Now we show that $X \subseteq [a, b)$ . Let $x \in X$ . Since $a$ is the infimum of $X$ and $b$ is the supremum of $X$ , we know that $a \leq x \leq b$ . Thus to show that $x \in [a,b)$ we just need to show that $x \ne b$ . But this is easy, since we assumed that $b \notin X$ .

How to think about the exercise

This is a straightforward exercise, but it requires some care in two respects:

It can be a little notationally confusing dealing with all of the absolute value signs so it is easy to think one has proved something when there is in fact a slight flaw in the proof.

If one wants to write up the proof in the shortest way possible, thinking of which cases to use can be tricky.

Model solution

First suppose $0 < |x| < 1$ . Since we have $-|x|^n = -|x^n| \leq x^n \leq |x^n| = |x|^n$ for each $n$ , we can use the squeeze test: by Proposition 6.3.10 we know that $\lim_{n\to\infty} |x|^n = 0$ , so by the limit laws we have $\lim_{n\to\infty} -|x|^n = 0$ as well. This means that the sequence $(x^n)_{n=1}^\infty$ must also converge to zero.
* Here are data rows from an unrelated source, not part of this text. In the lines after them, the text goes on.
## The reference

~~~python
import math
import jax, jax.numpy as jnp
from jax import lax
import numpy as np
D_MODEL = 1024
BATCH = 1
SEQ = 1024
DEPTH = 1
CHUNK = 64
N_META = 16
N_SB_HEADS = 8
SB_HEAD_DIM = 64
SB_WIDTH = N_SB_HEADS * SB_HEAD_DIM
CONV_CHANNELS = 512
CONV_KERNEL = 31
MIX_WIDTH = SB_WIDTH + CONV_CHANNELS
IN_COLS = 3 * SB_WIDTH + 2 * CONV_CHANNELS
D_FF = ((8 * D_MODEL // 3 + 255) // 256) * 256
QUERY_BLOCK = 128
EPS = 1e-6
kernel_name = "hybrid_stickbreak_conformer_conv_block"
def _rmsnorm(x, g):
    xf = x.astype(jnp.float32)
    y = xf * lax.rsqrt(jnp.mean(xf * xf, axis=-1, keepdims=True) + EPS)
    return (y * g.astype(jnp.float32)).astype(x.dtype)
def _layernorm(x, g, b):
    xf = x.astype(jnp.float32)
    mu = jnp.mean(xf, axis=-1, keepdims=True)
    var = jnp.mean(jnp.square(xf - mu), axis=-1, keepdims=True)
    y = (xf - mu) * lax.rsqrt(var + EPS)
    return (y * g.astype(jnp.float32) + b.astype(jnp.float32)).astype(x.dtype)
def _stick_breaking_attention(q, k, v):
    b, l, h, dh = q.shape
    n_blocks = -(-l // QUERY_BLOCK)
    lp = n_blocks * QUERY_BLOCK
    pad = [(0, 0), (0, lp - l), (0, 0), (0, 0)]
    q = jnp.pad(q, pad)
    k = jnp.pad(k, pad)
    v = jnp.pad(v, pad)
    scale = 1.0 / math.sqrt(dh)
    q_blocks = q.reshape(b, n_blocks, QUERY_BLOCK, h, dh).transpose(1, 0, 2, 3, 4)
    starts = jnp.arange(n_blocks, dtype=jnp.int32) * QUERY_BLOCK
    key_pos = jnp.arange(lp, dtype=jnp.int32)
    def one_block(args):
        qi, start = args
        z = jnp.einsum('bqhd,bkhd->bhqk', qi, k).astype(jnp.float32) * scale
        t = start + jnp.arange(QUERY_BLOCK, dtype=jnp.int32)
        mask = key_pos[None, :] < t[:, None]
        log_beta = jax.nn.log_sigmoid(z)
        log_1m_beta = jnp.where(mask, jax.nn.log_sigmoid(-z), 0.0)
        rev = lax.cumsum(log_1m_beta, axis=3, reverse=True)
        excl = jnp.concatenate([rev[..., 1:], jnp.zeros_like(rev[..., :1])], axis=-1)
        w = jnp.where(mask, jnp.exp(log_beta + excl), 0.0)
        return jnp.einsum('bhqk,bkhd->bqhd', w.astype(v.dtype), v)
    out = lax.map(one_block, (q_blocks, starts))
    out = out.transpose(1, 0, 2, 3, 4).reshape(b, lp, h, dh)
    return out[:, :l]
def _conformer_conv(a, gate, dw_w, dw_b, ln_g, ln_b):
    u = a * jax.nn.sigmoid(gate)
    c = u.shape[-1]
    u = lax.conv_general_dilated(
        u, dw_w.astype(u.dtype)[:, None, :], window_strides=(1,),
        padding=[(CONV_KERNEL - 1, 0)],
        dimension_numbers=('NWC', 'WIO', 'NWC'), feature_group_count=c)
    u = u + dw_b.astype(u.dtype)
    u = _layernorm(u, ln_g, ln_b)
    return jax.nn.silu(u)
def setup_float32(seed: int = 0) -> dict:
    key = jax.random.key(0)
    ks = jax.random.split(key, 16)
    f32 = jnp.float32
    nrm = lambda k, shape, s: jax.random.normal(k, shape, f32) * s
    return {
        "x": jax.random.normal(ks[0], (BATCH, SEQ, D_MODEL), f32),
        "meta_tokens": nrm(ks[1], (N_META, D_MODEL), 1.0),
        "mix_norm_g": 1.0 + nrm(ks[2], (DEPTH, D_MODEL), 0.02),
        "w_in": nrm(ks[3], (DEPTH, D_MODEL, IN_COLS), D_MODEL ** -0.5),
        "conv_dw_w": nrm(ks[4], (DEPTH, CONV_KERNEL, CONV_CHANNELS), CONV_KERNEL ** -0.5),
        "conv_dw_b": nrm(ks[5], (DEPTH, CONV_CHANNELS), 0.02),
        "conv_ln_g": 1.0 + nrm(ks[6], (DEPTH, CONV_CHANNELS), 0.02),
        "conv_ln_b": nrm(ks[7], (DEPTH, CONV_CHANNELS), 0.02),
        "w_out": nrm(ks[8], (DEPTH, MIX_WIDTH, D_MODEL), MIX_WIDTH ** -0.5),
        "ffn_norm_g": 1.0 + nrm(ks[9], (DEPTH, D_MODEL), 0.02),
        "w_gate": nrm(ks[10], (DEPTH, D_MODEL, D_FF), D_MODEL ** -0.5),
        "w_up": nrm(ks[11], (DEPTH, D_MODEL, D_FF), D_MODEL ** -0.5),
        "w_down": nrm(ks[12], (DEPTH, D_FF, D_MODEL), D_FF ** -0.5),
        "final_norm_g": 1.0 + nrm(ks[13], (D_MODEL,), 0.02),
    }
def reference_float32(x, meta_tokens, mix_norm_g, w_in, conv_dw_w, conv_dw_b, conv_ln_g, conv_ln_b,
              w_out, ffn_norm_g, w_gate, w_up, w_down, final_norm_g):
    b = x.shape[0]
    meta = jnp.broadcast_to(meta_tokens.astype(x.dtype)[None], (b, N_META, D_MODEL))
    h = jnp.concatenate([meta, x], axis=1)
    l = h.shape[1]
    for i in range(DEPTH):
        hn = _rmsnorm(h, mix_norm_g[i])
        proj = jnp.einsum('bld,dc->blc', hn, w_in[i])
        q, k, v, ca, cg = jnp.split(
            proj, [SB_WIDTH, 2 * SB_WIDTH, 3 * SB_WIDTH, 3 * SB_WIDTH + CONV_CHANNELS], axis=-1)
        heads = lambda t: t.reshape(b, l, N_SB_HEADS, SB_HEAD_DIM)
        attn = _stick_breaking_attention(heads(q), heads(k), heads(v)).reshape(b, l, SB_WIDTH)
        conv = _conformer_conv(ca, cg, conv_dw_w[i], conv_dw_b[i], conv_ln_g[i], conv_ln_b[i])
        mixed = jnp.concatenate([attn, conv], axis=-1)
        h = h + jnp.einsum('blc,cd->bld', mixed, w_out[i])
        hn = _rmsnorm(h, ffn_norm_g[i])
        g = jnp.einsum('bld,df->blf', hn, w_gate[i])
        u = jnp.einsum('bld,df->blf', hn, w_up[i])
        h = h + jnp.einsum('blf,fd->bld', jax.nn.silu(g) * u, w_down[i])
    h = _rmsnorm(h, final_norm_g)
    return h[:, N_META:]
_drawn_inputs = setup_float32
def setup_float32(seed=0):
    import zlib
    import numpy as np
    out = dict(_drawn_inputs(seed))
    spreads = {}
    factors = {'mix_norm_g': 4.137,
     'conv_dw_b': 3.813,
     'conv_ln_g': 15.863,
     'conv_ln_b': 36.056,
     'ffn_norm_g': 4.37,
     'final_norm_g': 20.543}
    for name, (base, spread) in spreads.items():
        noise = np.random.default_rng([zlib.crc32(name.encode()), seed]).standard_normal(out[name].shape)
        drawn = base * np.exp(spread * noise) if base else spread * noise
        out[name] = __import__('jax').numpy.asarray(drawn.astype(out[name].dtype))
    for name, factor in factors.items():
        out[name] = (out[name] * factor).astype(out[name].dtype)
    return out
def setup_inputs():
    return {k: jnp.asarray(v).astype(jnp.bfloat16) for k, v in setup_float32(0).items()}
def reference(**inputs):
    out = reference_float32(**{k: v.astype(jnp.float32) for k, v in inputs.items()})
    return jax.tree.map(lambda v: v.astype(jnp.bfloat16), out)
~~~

Next suppose $x=1$ . Then we have $x^n = 1^n = 1$ for all $n$ , so $(x^n)_{n=1}^\infty$ is the constant sequence, which converges to $1$ . A similar proof can be given when $x=0$ ; in this case $(x^n)_{n=1}^\infty$ is constantly zero, so converges to zero.

If $x=-1$ , the limit $\lim_{n\to\infty} (-1)^n$ does not exist as the sequence $((-1)^n)_{n=1}^\infty = (-1,1,-1,1,-1,\ldots)$ oscillates between $-1$ and $1$ . To prove that $\lim_{n\to\infty} (-1)^n$ does not exist, let $\varepsilon := 1$ . Then no matter how big $N \geq 1$ is, we can pick $j := N$ and $k:=N+1$ . We have $|(-1)^j - (-1)^k| = 2 > \varepsilon$ . Thus the sequence is not Cauchy, so by Theorem 6.4.18 it is not convergent.

Finally suppose $|x| > 1$ . Suppose for sake of contradiction that $(x^n)_{n=1}^\infty$ converges to some limit $L \in \mathbf R$ . Then by the limit laws, $\lim_{n\to\infty} |x^n| = \lim_{n\to\infty} \max(x^n, -x^n) = \max(L,-L) = |L|$ . But $|x^n| = |x|^n$ , so this means that $(|x|^n)_{n=1}^\infty$ converges to $|L|$ . This contradicts Exercise 6.3.4.